Всё одни и те же увёртки.
– Да, и я хочу быть достойна! И наступающего времени, и своего положения! Но для этого я прежде должна выздороветь! А ты мне не помогаешь. Ты – устраняешь меня, лишь бы я только тебе не мешала.
– Но ты всё-таки сравни, – потерянно говорил он, – масштабы нашей семейной жизни – и тех событий, которые волочат нас всех за шиворот. И есть долги…
Алина воскликнула торжествующим голосом, потому что в поединке всегда одолевала его легко:
– Не говори мне о долге – ни перед тобой, ни перед Россией! Когда я люблю и меня любят – тогда я и делаю, тогда и признаю долг.

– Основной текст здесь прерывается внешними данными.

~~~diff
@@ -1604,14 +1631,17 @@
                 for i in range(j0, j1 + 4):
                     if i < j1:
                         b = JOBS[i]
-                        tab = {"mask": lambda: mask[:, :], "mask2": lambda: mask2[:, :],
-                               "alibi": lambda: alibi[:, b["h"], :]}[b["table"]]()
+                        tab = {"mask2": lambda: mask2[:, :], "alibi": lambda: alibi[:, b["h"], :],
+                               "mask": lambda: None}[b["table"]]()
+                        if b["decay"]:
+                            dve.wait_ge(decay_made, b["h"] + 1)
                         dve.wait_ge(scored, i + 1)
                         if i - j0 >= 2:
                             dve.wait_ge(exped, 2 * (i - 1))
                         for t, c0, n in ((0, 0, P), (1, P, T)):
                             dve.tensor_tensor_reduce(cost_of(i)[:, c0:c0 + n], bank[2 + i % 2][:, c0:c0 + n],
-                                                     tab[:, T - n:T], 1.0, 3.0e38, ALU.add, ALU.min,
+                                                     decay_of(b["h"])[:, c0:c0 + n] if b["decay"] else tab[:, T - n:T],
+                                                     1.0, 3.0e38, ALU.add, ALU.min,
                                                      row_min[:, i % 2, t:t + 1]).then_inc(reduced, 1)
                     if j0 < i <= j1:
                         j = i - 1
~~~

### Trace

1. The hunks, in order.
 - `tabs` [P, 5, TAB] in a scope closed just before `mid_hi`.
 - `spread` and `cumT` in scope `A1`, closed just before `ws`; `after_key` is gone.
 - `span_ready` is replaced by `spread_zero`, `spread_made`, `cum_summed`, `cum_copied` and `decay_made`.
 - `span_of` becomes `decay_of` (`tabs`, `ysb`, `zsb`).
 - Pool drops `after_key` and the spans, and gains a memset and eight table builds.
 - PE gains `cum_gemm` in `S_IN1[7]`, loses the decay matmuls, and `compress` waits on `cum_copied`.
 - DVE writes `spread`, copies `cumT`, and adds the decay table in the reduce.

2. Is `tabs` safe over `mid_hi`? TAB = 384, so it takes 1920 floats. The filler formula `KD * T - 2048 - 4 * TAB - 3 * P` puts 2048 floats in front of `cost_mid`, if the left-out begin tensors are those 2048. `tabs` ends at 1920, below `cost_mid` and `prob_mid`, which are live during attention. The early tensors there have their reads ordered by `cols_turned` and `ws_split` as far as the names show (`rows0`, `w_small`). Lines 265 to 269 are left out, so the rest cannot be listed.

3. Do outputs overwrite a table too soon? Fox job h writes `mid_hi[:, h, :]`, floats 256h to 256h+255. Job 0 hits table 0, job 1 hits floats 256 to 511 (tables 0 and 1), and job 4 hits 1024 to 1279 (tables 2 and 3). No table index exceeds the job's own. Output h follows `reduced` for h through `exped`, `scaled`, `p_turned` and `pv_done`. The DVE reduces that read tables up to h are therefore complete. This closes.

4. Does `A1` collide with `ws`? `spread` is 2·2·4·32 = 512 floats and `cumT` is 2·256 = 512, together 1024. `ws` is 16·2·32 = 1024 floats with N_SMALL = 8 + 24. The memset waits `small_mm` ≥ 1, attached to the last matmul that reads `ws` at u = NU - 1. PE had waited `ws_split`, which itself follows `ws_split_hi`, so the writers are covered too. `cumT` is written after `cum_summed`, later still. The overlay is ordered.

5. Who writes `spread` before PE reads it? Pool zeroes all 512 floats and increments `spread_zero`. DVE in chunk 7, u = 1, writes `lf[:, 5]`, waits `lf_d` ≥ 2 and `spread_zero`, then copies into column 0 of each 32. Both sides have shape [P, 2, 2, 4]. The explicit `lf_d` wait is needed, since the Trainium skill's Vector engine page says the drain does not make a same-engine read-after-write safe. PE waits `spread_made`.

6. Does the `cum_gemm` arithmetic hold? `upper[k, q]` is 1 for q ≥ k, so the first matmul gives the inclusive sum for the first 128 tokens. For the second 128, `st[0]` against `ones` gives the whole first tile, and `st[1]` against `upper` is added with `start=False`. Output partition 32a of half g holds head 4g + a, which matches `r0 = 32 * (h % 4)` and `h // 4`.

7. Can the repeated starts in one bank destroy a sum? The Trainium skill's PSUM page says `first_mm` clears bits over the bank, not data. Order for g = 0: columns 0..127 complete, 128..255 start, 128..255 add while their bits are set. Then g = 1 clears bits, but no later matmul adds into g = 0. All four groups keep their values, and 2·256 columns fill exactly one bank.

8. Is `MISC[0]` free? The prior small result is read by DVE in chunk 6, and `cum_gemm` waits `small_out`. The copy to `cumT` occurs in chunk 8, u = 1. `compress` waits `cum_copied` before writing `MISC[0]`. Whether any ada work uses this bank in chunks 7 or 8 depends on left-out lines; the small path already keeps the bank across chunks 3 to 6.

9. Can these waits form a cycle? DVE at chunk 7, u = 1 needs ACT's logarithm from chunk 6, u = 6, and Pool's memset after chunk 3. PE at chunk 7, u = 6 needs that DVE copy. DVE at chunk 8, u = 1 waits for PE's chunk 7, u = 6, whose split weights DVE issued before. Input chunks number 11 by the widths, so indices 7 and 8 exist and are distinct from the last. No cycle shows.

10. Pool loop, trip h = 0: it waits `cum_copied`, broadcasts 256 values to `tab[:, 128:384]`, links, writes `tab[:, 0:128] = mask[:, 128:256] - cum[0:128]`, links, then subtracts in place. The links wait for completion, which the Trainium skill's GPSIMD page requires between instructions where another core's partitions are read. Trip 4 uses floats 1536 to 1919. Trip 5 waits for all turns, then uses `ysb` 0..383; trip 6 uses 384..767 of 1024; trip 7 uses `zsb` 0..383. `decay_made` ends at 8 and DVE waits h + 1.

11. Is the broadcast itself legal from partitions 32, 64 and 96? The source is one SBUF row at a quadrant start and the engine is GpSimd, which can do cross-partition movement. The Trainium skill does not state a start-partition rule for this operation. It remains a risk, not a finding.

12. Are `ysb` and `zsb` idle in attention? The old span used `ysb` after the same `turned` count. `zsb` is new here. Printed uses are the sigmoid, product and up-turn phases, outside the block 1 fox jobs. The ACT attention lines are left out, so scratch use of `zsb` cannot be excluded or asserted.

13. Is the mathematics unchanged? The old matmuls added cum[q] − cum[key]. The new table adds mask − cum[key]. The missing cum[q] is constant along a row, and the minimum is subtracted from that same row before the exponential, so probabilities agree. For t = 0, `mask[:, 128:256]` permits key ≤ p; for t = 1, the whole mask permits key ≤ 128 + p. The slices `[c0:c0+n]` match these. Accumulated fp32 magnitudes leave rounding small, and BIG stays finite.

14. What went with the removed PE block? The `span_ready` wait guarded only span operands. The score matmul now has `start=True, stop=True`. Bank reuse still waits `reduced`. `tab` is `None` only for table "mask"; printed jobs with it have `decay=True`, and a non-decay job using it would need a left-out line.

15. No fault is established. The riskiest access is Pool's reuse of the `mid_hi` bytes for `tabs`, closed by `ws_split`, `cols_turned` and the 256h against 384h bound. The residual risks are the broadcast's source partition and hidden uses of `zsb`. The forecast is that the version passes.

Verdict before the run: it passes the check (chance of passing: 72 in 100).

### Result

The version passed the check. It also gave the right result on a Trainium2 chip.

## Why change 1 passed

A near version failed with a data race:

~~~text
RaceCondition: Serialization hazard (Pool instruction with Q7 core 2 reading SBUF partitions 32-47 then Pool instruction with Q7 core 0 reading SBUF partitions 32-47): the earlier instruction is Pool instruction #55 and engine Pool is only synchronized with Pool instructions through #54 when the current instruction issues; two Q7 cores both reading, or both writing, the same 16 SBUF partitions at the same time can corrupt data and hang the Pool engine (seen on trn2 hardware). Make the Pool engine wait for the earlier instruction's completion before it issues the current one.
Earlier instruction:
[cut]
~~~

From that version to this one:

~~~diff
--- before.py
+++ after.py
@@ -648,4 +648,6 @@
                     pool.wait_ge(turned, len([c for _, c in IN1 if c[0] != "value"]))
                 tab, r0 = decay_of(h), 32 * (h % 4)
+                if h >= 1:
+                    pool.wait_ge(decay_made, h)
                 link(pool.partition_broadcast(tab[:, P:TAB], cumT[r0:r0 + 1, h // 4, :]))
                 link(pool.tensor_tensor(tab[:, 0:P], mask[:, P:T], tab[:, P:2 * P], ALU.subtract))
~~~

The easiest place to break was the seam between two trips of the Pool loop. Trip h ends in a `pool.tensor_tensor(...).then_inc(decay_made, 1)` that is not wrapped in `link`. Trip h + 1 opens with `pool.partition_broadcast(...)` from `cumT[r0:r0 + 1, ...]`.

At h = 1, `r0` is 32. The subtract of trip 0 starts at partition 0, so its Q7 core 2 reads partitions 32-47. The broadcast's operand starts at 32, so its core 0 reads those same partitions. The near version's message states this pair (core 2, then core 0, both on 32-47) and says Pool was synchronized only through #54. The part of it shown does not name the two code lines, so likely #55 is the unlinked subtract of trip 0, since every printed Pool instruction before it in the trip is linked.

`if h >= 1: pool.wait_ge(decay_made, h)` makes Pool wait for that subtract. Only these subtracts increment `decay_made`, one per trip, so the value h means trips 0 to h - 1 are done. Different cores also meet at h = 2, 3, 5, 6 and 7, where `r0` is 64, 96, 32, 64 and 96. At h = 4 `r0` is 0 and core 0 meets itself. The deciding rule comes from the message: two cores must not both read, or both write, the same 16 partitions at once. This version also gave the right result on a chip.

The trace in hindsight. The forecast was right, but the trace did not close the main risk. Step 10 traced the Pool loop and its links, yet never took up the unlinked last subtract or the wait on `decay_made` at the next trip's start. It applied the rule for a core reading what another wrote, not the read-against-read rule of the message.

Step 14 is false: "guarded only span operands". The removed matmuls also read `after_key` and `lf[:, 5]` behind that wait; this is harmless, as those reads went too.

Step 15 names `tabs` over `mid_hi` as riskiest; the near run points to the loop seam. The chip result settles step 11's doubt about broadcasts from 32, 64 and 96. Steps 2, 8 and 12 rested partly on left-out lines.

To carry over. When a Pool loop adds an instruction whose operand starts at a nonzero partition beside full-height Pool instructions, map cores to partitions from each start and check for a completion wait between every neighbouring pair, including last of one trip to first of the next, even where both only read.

А ты для своего долга – ты мной и жертвовал всегда. В нашей с тобой жизни никогда не были раскрыты мои лучшие возможности. В петле твоего долга и удушилась моя личность. Я – погибла! Я – погибла!…

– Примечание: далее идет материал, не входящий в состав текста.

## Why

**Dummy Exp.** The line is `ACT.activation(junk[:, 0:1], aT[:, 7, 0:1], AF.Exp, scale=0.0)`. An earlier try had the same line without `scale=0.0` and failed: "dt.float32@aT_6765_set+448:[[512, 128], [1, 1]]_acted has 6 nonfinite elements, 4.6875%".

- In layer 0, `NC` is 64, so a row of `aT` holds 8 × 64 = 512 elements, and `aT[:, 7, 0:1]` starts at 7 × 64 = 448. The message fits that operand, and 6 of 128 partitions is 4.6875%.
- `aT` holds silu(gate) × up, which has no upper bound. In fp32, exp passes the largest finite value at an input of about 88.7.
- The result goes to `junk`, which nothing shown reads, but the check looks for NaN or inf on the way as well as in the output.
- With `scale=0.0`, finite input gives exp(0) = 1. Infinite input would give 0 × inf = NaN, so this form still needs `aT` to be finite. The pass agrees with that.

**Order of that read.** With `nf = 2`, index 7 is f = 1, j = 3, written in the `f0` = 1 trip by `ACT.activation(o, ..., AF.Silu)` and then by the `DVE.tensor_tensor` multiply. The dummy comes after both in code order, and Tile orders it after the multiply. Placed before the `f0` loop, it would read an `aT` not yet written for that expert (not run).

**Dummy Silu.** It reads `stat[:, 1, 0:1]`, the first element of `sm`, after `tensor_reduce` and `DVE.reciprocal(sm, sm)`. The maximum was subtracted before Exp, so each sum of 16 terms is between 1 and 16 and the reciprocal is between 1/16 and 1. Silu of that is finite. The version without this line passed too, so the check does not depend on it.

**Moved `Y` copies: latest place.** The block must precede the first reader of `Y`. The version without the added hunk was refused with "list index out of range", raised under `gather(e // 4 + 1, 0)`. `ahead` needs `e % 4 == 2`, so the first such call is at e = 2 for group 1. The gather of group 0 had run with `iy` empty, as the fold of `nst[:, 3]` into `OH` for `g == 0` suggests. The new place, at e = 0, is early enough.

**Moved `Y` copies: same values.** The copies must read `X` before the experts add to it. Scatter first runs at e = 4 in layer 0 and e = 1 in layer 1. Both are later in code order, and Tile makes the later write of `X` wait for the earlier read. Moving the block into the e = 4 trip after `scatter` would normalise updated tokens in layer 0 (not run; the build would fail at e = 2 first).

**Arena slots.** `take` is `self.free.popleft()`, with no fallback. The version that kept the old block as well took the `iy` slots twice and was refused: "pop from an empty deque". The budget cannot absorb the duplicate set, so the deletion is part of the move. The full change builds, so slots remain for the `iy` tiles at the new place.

И почувствовала, как снова и гуще одевается во мрак.
44
Французскому послу Морису Палеологу прислали пригласительный билет на вечер 19-го в Михайловский театр.
За эти революционные недели упало в Петрограде значение обычных театральных спектаклей и обычных концертов высокой музыки: были и пустые места. Но возросла новая форма „концертов-митингов”, где кроме концерта предполагались речи видных деятелей: эти билеты шли нарасхват, а особенно если ожидалось выступление Керенского. Сегодня в Михайловском и был такой концерт-митинг – в пользу освобождённых политических ссыльных, и очевидно с участием Керенского, ибо главной устроительницей была его супруга Ольга Львовна.
Вообще подобные пригласительные присылали теперь чуть не каждый день. И уже оскомину вызывала у французского посла эта бесконечная революционная суматоха русской столицы, как будто забывшей о войне. И не поехал бы он сегодня на этот балаган, если бы – уже девятый день, хотя ещё полускрыто от общества, не перестал Палеолог состоять истинным послом Великой Франции и даже – вполне самостоятельной личностью. Это произошло от приезда в Петроград, десять дней назад, министра снабжения Франции Альбера Тома. За войну он приезжал в Петроград уже второй раз – и встречая его поздно вечером на Финляндском вокзале с большой свитой офицеров и секретарей, Палеолог никак же не догадался, не ёкнуло его старое сердце, зачем приехал Тома в Россию в этот раз, с какой бумагой. А через сутки он её вручил послу. Она была из министерства иностранных дел: „Положение, которое вы занимали при прежнем императоре, делает для вас затруднительным исполнение ваших обязанностей при нынешнем правительстве. Для нового положения нужен новый человек”, – и ему предлагается принудительный отпуск, отъезд во Францию, а тут его заменит Тома. (Через два дня в газетах подали как краткий выезд посла в Париж на совещание.)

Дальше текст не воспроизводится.